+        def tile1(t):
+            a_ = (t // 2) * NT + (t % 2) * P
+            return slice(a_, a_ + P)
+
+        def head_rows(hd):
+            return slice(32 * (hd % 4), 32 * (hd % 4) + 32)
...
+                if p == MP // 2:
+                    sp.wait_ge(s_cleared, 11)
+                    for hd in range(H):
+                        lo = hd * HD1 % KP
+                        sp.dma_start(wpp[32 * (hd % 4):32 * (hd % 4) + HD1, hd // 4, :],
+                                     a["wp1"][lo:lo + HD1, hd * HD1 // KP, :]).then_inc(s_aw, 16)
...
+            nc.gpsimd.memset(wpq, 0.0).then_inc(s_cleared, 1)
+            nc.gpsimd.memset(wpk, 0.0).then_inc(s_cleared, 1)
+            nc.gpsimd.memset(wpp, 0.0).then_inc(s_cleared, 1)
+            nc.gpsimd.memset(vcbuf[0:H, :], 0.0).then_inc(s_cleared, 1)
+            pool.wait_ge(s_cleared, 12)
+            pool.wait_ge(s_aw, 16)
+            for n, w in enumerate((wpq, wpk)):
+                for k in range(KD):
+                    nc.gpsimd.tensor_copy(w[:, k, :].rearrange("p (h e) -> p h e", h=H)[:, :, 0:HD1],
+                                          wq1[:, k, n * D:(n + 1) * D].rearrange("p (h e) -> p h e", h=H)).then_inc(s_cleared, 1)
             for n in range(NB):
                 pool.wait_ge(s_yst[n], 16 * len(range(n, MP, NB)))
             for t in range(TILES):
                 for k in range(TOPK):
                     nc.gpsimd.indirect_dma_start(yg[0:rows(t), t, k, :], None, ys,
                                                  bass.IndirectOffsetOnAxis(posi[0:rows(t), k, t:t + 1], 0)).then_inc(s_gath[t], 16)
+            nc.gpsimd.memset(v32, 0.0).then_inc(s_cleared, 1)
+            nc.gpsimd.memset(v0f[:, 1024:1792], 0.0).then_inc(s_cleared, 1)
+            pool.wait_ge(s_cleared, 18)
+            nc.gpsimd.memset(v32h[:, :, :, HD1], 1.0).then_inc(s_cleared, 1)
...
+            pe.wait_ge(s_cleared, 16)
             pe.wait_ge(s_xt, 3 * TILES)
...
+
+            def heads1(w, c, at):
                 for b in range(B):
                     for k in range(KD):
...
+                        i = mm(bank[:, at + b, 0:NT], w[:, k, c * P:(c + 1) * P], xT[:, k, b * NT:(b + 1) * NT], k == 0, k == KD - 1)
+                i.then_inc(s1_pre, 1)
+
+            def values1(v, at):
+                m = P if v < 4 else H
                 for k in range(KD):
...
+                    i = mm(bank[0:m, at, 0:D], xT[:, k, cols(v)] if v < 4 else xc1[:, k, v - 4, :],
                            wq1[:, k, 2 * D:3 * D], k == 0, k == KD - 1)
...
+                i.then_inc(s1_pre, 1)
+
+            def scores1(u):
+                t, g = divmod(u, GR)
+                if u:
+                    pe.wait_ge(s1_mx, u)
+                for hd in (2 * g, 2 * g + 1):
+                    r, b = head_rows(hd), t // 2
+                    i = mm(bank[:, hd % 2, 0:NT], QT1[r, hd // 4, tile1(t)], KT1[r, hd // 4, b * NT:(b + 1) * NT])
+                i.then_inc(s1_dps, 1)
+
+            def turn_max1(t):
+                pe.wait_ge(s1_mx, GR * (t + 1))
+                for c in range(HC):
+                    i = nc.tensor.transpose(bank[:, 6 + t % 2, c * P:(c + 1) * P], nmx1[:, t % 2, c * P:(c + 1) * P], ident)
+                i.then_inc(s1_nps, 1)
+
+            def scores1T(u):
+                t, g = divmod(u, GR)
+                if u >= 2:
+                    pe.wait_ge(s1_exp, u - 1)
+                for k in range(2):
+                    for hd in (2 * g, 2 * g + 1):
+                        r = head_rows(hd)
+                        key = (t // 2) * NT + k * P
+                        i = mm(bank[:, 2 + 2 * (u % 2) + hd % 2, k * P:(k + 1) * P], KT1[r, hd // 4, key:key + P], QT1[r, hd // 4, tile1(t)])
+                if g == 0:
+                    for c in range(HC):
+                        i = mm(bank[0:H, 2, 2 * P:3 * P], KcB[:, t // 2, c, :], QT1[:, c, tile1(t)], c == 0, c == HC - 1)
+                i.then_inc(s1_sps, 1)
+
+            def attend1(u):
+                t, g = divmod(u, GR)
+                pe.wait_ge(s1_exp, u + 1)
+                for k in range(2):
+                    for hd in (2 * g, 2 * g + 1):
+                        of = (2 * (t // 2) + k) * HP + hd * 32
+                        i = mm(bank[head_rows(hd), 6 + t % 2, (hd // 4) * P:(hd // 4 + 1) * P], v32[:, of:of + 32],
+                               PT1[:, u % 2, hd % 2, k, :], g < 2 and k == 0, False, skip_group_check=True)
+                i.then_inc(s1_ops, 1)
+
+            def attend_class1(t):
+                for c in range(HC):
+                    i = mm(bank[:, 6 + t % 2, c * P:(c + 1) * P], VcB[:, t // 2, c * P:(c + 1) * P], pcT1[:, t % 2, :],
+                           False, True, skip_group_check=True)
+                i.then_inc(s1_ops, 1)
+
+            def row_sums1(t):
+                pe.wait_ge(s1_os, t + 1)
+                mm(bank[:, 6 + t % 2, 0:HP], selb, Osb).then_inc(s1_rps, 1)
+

--

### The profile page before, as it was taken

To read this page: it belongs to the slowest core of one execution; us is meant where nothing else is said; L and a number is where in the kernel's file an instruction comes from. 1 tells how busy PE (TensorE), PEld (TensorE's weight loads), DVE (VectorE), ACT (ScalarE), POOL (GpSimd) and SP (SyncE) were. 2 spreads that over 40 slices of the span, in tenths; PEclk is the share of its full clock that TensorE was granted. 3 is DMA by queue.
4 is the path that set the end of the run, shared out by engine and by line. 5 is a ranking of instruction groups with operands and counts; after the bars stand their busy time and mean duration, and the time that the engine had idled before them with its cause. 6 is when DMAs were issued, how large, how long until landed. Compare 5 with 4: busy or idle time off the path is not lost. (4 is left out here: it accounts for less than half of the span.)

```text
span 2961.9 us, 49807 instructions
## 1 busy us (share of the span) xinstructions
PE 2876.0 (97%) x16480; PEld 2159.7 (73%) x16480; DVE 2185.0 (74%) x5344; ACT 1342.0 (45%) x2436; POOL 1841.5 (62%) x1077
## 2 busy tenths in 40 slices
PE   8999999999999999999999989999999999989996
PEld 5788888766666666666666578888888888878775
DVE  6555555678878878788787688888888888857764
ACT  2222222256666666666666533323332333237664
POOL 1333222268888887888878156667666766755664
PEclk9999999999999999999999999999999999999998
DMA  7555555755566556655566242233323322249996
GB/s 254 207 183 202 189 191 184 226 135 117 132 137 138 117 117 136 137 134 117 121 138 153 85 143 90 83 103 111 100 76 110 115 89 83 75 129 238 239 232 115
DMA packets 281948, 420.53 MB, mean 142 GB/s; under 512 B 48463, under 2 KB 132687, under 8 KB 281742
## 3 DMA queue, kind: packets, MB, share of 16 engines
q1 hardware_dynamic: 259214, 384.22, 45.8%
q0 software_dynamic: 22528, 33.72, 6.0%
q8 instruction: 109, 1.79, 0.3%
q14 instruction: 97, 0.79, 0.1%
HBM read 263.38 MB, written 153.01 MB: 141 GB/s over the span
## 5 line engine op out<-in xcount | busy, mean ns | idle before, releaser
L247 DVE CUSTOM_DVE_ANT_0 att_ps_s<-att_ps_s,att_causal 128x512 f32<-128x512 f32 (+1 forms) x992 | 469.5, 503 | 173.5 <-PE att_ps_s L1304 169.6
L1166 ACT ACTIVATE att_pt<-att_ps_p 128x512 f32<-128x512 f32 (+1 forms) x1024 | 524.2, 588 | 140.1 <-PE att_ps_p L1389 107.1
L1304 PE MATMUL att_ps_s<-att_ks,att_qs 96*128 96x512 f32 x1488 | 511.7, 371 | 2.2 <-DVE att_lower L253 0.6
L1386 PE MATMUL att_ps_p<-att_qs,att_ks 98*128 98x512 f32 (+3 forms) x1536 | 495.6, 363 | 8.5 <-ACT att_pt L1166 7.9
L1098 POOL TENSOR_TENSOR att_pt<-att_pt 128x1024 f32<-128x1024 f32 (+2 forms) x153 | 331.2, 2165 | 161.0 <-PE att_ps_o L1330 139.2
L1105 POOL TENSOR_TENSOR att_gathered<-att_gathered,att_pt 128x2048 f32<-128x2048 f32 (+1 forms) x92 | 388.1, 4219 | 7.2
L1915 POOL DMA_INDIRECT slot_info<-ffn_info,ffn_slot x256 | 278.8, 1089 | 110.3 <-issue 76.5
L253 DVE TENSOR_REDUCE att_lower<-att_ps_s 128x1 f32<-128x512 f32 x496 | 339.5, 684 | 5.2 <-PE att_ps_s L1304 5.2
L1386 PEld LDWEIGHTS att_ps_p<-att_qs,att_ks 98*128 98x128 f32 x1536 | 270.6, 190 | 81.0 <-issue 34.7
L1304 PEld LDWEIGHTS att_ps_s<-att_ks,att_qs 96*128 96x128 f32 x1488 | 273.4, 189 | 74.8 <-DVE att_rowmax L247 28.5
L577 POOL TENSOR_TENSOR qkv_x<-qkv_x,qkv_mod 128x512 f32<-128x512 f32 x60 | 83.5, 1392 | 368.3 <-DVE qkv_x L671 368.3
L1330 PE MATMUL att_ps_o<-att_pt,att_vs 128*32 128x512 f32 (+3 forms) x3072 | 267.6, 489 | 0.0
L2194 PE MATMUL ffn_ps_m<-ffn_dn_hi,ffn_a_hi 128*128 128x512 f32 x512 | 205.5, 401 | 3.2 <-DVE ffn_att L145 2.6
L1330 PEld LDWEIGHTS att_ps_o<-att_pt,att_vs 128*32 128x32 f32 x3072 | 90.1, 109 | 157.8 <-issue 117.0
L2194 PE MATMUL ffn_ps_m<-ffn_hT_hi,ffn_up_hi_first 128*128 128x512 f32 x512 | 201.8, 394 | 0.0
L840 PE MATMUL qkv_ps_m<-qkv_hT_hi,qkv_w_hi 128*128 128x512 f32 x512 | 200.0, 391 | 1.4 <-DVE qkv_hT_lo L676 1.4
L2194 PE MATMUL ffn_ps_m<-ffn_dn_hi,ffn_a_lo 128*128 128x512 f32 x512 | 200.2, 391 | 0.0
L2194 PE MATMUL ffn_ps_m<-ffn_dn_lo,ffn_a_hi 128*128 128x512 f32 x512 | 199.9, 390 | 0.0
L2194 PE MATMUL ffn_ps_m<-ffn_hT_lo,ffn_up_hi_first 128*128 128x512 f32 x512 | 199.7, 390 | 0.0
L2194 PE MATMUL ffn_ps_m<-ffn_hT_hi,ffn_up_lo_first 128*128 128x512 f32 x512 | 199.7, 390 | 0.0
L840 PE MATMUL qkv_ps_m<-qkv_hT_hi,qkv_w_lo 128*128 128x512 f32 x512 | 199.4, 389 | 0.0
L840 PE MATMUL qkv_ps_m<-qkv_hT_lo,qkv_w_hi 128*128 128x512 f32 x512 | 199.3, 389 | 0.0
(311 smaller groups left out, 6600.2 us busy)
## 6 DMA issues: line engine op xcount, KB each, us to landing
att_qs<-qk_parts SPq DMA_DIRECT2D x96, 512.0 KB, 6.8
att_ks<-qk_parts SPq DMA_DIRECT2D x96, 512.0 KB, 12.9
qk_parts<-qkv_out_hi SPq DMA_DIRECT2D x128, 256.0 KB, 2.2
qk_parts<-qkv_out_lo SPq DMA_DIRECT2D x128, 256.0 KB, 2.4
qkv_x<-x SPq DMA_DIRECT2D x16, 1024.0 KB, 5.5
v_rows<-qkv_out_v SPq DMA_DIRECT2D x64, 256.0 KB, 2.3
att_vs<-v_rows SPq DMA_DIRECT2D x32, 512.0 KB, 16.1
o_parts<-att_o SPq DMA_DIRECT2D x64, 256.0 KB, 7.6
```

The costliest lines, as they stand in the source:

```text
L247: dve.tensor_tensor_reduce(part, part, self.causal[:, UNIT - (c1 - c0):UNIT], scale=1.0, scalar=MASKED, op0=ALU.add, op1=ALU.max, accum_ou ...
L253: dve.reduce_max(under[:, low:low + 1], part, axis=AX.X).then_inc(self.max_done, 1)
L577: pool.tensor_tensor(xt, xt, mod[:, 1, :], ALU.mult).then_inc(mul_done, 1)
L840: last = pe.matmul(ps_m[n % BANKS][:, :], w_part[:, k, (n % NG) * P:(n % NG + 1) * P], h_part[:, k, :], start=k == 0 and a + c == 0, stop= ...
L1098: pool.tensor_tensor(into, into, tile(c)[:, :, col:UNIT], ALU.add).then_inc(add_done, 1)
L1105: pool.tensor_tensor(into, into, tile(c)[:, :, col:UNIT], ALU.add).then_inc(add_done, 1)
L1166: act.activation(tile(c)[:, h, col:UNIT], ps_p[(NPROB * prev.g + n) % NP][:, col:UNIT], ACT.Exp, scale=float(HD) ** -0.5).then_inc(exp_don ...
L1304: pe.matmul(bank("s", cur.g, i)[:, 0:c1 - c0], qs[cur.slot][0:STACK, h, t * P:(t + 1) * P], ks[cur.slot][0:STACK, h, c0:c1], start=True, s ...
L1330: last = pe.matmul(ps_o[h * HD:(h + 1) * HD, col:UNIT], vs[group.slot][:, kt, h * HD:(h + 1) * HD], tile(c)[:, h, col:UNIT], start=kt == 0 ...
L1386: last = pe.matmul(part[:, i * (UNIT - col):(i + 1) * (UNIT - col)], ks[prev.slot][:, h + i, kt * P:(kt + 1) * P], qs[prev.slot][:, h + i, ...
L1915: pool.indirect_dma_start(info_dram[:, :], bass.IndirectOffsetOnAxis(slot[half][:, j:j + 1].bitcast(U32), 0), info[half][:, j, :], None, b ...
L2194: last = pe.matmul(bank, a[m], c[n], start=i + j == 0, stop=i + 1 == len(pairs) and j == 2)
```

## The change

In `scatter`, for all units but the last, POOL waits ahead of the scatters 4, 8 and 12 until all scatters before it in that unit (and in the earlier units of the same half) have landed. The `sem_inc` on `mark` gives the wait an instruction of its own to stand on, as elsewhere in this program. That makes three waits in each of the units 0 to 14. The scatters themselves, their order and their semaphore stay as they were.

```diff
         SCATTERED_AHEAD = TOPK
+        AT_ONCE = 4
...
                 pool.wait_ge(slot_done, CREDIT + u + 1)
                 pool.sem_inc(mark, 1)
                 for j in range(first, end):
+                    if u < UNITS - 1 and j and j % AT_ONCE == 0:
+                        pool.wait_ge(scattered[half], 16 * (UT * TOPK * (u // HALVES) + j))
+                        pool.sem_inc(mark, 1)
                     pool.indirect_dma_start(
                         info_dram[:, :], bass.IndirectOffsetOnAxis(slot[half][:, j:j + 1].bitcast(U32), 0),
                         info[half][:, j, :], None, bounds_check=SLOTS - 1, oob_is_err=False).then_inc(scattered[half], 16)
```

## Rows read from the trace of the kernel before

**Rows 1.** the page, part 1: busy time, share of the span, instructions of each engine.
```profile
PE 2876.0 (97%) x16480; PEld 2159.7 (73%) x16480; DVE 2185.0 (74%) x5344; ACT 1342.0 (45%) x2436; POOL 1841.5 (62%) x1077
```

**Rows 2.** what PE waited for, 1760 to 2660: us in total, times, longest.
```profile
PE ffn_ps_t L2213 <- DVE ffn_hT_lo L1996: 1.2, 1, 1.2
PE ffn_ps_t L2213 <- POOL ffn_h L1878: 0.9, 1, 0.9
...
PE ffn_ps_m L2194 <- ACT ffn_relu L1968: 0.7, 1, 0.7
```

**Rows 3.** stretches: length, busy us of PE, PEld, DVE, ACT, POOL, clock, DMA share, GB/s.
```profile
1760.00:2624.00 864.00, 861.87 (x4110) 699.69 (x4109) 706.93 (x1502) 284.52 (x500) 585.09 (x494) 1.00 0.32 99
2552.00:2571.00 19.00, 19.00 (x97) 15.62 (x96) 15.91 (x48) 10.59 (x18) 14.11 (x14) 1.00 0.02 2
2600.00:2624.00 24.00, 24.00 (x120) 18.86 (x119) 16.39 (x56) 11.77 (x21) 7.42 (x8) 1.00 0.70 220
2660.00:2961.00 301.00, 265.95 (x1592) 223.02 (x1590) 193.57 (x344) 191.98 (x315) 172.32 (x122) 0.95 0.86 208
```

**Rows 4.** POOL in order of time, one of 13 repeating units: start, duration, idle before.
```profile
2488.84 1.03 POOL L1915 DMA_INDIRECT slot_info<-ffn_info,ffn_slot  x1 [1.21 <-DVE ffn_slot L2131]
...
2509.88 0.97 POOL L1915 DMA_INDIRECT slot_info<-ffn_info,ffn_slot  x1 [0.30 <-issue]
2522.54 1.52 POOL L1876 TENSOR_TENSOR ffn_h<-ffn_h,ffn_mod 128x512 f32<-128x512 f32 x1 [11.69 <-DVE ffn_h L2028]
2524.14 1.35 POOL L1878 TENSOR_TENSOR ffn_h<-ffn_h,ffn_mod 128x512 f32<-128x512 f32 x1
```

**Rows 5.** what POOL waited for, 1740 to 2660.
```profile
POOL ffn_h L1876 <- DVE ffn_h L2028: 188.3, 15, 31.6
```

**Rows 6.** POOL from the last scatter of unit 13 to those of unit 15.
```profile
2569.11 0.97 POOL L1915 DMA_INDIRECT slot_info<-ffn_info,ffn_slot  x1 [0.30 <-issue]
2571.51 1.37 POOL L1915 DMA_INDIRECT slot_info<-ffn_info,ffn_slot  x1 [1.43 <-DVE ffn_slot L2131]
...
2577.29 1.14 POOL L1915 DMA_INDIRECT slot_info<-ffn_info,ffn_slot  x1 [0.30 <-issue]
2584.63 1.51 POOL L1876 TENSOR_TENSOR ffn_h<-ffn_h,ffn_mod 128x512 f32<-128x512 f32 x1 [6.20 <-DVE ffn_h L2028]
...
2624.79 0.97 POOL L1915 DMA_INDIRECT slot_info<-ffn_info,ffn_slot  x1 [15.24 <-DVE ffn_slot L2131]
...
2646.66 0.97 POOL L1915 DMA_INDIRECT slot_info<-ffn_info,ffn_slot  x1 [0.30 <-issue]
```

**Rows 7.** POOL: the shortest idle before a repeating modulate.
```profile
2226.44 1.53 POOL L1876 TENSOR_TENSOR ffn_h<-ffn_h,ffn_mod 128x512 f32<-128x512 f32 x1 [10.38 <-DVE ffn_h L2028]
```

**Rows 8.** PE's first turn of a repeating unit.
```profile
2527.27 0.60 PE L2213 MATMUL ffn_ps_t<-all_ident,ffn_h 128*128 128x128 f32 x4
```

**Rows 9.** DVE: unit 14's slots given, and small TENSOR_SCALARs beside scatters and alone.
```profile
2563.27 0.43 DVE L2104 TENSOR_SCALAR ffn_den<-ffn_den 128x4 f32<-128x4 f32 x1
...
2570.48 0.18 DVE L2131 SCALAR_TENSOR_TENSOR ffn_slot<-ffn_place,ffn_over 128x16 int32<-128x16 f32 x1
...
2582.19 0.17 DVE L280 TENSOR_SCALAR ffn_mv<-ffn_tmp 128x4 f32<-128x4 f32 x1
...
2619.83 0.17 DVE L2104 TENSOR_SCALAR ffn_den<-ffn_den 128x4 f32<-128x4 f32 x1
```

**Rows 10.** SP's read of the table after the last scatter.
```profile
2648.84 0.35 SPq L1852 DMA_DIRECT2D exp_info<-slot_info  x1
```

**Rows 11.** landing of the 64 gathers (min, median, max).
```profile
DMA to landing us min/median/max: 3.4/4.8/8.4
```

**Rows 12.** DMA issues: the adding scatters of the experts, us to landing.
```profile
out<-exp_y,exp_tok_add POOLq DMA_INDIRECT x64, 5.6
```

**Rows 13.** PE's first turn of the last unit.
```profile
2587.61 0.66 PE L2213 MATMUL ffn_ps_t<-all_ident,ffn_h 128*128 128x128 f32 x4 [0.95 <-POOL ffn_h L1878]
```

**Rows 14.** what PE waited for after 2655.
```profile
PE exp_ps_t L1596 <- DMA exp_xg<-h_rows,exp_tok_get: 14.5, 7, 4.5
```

▸ **WORK ITEM**:
Pull out all lines of the data with the string "tenths".

▸ **SOLUTION FOR THIS EXERCISE**:
To read this page: it belongs to the slowest core of one execution; us is meant where nothing else is said; L and a number is where in the kernel's file an instruction comes from. 1 tells how busy PE (TensorE), PEld (TensorE's weight loads), DVE (VectorE), ACT (ScalarE), POOL (GpSimd) and SP (SyncE) were. 2 spreads that over 40 slices of the span, in tenths; PEclk is the share of its full clock that TensorE was granted. 3 is DMA by queue.
## 2 busy tenths in 40 slices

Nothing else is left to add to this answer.